As implemented in agentlightning/execution/client_server.py, the LightningStoreClient uses this URL to establish HTTP connections to the store's REST API endpoints defined under API_AGL_PREFIX in agentlightning/store/client_server.py.
Role-Based Process Separation: AGL_CURRENT_ROLE
Use AGL_CURRENT_ROLE to designate whether a process runs the training algorithm, the rollout workers, or both. Valid values are algorithm, runner, or both.
- Algorithm nodes (typically GPU-heavy): Set
AGL_CURRENT_ROLE=algorithm - Runner nodes (typically CPU-heavy): Set
AGL_CURRENT_ROLE=runner
The SharedMemoryExecutionStrategy in agentlightning/execution/shared_memory.py inspects this variable along with AGL_MANAGED_STORE to determine whether to spawn a LightningStoreThreaded wrapper locally or connect to a remote store.
Networking Configuration: AGL_SERVER_HOST and AGL_SERVER_PORT
These variables define the host and port where the store server listens. Runners and algorithms use these values to locate the store when AGL_MANAGED_STORE=0.
export AGL_SERVER_HOST=0.0.0.0
export AGL_SERVER_PORT=4747
The defaults are defined in agentlightning/env_var.py (lines 35-39), where AGL_SERVER_PORT defaults to 4747 if unspecified.
Observability: AGENT_LIGHTNING_OTLP_ENDPOINT and AGL_EMITTER_DEBUG
For production monitoring, configure AGENT_LIGHTNING_OTLP_ENDPOINT to export traces to an OpenTelemetry collector:
export AGENT_LIGHTNING_OTLP_ENDPOINT="http://otel-collector:4317"
The agentlightning/utils/otel.py module reads this endpoint (line 80-81) to configure span exporters. Set AGL_EMITTER_DEBUG=1 to enable verbose logging of every emitted span during pipeline debugging.
Production Architecture Patterns
Configuring these variables enables a distributed architecture where GPU nodes run the policy algorithm while CPU clusters handle rollouts, all persisting data to MongoDB.
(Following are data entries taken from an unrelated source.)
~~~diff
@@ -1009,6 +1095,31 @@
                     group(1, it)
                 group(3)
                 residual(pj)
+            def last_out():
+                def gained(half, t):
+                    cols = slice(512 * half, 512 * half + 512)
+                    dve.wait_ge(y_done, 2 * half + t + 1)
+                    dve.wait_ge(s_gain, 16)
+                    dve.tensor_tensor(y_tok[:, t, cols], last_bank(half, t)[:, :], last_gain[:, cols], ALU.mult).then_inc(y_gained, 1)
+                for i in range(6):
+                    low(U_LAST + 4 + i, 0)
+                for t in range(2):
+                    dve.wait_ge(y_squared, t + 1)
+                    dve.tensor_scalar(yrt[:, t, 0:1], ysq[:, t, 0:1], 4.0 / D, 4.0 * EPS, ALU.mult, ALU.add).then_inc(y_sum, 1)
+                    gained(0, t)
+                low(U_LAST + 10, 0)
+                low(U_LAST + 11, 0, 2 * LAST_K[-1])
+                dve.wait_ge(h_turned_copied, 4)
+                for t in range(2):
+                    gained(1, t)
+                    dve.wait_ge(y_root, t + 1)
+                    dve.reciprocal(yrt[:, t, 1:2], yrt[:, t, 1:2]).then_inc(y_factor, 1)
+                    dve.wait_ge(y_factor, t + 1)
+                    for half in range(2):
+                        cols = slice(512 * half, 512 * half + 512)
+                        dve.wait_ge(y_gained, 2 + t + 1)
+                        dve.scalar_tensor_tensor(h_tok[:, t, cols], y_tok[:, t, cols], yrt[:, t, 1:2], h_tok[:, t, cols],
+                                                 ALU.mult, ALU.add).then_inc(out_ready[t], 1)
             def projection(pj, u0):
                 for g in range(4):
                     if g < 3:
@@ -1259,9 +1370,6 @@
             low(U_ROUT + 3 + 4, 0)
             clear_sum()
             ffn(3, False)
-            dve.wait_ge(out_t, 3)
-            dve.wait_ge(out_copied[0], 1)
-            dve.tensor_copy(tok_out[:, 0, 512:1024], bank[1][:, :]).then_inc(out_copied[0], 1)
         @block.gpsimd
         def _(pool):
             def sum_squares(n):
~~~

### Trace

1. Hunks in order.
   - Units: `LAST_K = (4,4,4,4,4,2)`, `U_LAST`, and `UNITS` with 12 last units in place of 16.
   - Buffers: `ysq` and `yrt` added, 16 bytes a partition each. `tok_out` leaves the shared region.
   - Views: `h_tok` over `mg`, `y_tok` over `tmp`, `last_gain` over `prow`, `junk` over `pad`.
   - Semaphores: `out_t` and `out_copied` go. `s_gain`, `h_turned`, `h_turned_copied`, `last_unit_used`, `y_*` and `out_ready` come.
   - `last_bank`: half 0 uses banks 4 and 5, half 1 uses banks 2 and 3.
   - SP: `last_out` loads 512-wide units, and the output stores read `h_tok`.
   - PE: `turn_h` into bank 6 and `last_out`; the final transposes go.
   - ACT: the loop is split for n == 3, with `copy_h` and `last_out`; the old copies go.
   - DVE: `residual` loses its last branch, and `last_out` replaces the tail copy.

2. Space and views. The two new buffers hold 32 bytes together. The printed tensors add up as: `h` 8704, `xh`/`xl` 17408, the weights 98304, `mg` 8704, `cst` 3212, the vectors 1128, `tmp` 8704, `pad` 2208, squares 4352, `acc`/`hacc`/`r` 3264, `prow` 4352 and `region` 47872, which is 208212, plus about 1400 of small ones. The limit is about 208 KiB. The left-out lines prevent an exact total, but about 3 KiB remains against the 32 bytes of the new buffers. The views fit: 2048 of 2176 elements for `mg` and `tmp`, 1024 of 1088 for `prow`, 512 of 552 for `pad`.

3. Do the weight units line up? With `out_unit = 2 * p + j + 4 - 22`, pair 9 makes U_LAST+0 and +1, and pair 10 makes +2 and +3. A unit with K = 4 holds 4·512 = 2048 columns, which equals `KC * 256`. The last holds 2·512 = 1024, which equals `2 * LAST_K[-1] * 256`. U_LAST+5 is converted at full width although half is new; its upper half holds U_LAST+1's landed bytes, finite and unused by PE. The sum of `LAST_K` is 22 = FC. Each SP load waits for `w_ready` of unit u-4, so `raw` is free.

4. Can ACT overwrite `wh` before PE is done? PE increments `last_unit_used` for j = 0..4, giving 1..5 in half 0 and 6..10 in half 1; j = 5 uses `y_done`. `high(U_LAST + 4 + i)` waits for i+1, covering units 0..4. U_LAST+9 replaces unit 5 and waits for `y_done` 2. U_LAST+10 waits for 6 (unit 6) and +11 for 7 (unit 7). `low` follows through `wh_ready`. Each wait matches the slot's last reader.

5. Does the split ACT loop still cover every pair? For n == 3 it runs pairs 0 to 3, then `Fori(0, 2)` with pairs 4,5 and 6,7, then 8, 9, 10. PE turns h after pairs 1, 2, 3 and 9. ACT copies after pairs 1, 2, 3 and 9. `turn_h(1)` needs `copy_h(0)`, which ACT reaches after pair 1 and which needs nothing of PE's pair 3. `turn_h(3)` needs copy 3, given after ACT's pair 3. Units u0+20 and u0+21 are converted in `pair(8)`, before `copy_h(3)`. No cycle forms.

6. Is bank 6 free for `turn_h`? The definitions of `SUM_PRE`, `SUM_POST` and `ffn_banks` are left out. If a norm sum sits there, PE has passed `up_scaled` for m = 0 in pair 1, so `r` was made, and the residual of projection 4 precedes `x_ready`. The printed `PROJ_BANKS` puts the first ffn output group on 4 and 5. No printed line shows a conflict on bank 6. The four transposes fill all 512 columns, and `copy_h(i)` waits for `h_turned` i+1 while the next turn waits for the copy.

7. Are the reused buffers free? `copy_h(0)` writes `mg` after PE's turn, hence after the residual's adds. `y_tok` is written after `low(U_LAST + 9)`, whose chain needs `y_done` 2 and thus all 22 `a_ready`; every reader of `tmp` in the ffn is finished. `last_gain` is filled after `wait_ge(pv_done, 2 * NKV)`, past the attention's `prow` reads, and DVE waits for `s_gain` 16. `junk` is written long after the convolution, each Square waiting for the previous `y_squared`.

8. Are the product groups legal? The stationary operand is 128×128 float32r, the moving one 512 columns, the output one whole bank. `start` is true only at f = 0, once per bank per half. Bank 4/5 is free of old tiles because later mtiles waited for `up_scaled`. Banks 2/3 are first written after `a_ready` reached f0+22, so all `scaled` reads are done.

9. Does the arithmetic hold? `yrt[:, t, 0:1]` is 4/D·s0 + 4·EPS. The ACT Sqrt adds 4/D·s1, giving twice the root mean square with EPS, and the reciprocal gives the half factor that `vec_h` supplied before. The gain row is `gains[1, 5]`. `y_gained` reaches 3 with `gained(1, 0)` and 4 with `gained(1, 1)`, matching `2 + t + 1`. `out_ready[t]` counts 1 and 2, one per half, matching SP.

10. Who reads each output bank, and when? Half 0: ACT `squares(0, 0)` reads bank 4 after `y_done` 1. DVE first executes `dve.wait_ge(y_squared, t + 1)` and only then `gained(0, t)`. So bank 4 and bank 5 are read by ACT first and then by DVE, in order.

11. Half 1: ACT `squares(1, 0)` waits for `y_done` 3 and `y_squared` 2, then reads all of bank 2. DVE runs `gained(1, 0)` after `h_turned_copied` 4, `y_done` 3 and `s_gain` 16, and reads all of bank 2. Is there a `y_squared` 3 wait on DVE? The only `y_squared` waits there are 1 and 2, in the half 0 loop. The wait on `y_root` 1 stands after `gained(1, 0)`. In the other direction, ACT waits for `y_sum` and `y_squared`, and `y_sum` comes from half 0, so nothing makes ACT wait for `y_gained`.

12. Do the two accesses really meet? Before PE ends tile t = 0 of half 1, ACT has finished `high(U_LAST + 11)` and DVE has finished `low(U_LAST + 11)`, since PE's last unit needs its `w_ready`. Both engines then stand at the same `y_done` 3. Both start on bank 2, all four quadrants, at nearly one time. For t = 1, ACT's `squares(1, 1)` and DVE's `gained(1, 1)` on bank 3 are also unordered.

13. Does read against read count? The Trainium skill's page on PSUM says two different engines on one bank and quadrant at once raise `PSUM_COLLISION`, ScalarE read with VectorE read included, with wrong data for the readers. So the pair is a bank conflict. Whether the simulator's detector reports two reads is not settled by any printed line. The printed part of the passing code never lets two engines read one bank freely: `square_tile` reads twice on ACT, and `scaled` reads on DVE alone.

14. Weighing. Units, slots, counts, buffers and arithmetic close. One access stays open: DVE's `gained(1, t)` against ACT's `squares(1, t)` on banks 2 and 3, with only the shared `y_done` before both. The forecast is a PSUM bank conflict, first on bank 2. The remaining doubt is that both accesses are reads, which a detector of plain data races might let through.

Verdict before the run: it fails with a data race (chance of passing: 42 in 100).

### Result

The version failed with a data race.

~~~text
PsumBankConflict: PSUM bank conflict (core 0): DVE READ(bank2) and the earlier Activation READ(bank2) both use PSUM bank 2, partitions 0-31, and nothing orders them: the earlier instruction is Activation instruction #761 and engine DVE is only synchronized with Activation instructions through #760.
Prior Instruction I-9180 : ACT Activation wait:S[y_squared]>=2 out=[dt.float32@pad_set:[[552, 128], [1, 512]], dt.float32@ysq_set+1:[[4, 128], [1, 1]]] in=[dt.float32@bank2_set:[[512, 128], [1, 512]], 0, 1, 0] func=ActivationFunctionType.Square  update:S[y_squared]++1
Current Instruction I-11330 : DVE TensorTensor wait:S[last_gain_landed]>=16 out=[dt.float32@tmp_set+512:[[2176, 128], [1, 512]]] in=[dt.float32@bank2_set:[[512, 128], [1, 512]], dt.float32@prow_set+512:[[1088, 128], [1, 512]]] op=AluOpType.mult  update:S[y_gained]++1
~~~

┌─────────────────────┐ ┌───────────────────────────────┐
│ Algorithm (GPU) │ │ Runners (CPU) – many instances │
│ AGL_CURRENT_ROLE=algorithm │ AGL_CURRENT_ROLE=runner │
│ AGL_MANAGED_STORE=0 │ │ AGL_MANAGED_STORE=0 │
└─────────┬───────────┘ └───────────────┬─────────────────┘
│ HTTP (AGL API) │
▼ ▼
┌─────────────────────┐ ┌───────────────────────┐
│ MongoLightningStore │ ←─────── │ LightningStoreClient │
│ (persistent) │ │ (external URL) │
└─────────────────────┘ └───────────────────────┘
This pattern appears in the official WebShop recipe at contrib/recipes/webshop/scripts/run_stack.sh, which demonstrates production-grade variable configuration.
Implementation Examples
Bash Launch Scripts for Cluster Deployment
The following pattern from contrib/recipes/webshop/scripts/run_stack.sh shows how to configure nodes in a production cluster:
Store and Algorithm Node (GPU):
# External store configuration
export AGL_MANAGED_STORE=0
export AGENT_LIGHTNING_STORE_URL="http://mongo-store:4747"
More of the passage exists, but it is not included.